Preliminary remark: “zk-friendliness” of a hash function is not a purely intrinsic property - it depends on design/efficiency of the underlying AIRs (at least in the context of STARKs). AIR efficiency can vary by orders of magnitude, and of course AIR design depends on the particular proving protocol and implementation (it’s a bit of an art).

To start with some names, Blake, Pedersen, and Poseidon are all used in production rollups (e.g Starknet).

  1. Blake (like keccak and sha256) consists of many bitwise operations so it’s very execution friendly. From the zk perspective, bitwise operations are only native to binary fields, which are not commonly used at the moment (neither for EC nor for STARKs). Hence Blake isn’t zk-native. As remarked above, zk-friendliness depends on the ambient proving protocol and implementation. There’s a very efficient AIR for the Stwo prover for STARKs over Mersenne 31.

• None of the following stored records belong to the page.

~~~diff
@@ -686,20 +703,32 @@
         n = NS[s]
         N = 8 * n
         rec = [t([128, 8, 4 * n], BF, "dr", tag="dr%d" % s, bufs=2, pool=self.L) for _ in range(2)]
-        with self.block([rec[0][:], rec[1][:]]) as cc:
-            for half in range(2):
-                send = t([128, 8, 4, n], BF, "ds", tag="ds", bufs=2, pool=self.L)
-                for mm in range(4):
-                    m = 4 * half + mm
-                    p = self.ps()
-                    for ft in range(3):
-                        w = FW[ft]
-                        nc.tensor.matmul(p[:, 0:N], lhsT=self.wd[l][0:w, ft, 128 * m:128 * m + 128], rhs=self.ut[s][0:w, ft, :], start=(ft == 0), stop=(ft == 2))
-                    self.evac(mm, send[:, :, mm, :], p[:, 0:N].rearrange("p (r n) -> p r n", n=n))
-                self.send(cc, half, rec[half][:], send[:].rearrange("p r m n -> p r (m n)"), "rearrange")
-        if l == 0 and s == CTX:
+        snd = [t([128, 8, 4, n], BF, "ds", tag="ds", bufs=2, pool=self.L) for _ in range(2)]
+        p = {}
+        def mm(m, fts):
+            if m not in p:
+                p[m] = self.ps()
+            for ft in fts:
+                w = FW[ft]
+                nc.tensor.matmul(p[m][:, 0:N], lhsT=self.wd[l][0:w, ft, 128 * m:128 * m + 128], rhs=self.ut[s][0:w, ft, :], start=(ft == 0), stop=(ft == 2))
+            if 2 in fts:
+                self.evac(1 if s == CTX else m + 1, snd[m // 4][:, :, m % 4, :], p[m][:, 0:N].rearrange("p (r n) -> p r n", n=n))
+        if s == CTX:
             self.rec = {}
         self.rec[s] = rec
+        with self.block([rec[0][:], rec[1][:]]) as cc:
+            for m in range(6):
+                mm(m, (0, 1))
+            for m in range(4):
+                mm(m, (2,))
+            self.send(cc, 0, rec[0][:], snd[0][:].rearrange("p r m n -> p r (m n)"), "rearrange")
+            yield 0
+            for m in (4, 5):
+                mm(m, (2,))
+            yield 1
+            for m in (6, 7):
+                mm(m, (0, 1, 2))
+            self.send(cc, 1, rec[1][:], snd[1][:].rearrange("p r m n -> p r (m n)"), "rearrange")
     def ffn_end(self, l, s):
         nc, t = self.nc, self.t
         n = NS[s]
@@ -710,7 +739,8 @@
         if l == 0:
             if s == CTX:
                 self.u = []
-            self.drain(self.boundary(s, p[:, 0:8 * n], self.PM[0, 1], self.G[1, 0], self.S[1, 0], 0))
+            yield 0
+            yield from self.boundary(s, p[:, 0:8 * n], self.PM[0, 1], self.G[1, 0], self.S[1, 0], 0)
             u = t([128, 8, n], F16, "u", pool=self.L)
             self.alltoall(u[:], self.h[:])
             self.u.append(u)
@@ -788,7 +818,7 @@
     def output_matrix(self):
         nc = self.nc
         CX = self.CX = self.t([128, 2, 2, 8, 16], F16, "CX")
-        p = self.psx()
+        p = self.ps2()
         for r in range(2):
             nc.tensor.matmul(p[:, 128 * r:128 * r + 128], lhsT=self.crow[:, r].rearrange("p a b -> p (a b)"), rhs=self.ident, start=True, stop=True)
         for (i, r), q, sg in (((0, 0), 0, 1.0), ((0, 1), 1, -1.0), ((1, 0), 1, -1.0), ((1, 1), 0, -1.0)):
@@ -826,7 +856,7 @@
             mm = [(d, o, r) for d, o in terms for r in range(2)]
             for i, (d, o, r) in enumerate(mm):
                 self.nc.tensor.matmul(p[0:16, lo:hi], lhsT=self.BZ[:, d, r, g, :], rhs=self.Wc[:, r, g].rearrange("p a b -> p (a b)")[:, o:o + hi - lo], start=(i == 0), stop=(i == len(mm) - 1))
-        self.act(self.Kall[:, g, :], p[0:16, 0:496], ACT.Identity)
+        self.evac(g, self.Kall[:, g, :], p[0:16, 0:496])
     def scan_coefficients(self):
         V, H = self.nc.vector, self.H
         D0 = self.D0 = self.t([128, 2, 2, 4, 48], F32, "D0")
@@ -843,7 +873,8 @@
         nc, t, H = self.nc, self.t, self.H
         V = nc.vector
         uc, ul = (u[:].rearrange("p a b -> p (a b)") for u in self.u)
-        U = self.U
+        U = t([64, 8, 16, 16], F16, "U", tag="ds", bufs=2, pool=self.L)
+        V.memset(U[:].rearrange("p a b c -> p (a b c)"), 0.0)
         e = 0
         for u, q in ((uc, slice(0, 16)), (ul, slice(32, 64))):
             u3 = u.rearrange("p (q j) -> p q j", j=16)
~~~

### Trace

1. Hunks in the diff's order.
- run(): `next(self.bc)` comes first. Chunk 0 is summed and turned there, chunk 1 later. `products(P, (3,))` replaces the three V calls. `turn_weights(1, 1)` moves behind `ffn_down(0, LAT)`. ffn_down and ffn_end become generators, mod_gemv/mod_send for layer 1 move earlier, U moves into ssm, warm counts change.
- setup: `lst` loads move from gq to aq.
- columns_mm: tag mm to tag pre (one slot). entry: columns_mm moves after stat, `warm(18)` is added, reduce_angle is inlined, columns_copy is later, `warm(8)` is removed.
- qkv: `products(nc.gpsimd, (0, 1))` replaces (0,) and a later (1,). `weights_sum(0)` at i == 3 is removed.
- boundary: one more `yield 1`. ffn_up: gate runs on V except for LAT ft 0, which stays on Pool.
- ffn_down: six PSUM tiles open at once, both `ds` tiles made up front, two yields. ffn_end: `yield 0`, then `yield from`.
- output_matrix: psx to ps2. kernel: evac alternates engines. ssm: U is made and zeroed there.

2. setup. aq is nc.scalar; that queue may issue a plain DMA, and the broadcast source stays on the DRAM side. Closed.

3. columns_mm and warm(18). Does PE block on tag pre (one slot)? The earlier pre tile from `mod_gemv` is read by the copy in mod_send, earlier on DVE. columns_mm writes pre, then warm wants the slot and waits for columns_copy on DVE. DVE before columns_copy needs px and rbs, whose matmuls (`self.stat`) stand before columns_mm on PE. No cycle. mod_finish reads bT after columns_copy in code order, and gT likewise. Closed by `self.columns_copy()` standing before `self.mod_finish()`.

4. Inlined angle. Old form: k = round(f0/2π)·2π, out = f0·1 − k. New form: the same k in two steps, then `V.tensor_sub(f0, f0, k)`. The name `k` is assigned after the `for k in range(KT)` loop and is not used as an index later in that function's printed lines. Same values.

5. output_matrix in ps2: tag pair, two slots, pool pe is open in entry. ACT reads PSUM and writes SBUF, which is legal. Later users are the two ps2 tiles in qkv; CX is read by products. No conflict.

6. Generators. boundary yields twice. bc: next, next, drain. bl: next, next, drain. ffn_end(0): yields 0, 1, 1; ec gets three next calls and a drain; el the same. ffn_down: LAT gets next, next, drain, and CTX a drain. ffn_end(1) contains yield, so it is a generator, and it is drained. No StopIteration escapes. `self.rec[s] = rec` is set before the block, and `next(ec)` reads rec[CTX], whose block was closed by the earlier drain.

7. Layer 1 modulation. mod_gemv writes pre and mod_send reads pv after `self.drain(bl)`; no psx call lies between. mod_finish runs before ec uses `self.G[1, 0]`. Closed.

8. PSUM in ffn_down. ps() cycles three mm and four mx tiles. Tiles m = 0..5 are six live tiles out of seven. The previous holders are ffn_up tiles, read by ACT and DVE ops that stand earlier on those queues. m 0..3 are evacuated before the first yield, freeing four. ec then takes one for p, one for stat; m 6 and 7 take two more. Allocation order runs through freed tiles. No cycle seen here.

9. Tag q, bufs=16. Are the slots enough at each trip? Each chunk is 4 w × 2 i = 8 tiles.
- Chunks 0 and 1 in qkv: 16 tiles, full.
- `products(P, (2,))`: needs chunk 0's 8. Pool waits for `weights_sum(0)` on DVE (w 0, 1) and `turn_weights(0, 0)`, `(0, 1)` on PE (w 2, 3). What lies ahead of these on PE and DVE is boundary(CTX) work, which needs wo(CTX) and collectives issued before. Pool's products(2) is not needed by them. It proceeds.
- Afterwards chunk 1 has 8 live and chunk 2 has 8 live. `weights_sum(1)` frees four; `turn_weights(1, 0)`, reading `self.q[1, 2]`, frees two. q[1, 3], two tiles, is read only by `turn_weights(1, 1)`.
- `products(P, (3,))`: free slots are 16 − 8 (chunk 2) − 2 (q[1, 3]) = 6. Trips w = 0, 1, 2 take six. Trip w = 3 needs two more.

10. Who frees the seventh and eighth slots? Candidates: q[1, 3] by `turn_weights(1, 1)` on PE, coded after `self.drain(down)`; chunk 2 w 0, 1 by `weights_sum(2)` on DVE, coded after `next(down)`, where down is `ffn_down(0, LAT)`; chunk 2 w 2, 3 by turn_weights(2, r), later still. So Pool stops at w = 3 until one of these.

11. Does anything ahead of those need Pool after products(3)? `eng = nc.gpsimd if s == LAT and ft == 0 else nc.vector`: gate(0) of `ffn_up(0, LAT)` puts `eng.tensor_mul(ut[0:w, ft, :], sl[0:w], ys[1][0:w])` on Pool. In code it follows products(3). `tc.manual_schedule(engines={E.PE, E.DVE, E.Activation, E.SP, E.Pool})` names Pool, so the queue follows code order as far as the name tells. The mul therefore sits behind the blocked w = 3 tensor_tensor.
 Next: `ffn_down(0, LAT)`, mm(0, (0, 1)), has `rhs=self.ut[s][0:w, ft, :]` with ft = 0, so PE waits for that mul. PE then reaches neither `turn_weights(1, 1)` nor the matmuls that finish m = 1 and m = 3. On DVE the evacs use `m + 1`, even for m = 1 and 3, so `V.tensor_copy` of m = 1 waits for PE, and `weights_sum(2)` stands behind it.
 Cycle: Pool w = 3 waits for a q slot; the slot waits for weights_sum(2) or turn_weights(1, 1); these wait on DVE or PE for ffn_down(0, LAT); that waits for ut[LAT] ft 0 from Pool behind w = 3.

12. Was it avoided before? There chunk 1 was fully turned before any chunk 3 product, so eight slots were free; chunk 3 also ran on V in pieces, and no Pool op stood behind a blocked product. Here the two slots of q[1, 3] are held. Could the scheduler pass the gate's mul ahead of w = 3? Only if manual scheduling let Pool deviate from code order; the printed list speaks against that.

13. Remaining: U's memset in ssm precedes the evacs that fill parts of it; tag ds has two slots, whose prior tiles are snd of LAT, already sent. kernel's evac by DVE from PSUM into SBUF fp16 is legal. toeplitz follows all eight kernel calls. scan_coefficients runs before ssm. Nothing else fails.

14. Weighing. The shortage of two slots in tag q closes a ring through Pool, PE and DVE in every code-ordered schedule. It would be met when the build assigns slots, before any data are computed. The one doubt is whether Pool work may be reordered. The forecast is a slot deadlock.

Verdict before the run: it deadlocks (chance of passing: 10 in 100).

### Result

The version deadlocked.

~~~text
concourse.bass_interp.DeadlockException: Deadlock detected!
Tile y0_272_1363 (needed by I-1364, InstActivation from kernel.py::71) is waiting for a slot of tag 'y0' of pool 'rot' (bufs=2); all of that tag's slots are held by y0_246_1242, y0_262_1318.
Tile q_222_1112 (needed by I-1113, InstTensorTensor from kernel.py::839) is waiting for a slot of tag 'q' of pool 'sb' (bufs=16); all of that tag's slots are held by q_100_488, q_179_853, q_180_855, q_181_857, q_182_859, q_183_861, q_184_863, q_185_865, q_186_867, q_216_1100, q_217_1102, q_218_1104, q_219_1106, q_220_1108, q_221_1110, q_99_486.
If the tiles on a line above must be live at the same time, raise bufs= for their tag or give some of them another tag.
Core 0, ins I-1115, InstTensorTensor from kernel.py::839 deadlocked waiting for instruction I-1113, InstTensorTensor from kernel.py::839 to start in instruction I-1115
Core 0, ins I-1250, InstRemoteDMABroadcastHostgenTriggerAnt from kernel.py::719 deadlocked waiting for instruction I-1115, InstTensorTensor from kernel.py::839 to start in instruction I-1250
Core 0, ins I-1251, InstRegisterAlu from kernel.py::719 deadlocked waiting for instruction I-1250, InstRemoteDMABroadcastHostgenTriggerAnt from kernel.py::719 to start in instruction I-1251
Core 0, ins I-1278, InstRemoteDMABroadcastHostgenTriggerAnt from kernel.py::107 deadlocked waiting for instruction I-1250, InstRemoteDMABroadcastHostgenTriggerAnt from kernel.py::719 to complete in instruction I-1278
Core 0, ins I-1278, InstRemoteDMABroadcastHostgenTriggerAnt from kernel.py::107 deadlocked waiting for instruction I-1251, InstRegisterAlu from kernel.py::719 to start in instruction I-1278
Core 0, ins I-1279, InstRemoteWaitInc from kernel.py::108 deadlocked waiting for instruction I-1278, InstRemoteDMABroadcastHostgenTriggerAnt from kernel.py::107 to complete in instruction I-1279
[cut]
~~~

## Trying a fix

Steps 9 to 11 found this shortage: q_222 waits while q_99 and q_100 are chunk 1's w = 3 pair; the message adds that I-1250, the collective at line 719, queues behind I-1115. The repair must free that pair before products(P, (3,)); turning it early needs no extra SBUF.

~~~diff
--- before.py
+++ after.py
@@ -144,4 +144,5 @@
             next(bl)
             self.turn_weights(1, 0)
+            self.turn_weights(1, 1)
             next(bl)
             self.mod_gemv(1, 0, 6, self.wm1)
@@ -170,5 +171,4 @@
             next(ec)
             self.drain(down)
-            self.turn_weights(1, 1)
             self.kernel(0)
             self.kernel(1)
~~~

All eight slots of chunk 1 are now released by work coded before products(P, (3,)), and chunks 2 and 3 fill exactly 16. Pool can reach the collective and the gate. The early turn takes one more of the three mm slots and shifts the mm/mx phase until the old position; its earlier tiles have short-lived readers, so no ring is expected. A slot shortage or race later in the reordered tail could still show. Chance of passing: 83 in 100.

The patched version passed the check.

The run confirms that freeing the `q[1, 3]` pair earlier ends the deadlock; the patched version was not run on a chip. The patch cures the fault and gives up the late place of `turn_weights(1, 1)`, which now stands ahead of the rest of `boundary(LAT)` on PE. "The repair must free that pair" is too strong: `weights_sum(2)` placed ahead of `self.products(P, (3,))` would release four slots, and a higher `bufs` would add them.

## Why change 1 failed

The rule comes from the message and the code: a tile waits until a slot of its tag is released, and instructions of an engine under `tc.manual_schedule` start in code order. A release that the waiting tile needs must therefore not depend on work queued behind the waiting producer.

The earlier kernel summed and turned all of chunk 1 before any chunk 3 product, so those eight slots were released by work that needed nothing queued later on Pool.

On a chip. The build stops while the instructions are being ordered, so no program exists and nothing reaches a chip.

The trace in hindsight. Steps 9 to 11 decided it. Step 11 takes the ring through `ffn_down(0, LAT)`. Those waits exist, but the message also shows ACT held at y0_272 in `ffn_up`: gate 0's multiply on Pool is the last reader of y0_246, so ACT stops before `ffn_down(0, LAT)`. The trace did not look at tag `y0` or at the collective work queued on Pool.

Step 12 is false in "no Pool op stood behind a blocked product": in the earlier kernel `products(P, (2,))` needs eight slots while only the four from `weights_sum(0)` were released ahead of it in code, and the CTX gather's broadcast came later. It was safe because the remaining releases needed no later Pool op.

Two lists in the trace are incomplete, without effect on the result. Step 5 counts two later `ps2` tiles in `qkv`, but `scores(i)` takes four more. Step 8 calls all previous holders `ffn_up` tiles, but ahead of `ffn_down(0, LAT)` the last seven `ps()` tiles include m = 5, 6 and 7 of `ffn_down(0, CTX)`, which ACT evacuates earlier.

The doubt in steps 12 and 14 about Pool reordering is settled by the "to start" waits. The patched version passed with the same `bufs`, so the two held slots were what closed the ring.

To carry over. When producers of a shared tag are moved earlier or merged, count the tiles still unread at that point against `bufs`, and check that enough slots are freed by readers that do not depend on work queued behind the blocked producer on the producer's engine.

  2. Pedersen (roughly) takes two felts, concatenates them, and returns the associated multiple of some EC generator. It’s relatively zk-friendly if your proving protocol works over the same field. Pedersen lacks entropy in small fields such as Mersenne 31 and consequently isn’t secure in the naive approach. On the other hand, proving is much more efficient over small fields. There’s a middle ground if you use ECs over an extension field, but then you’re losing proving efficiency due to the overhead of representing EC ops using base felts. Note EC ops are also relatively heavy to execute.

  3. Poseidon takes a vector of felts and returns another via sequences of matrix multiplications and pointwise powers and additions. Hence it’s very execution-friendly and also quite zk-friendly assuming efficient AIRs. It also has plenty of entropy so it can be used over smaller fields. If you want a secure zk-friendly hash compatible with small fields, I think this is the best option.

I’d choose between Blake and small-field Poseidon depending on whether you want to optimize for execution time or proving time.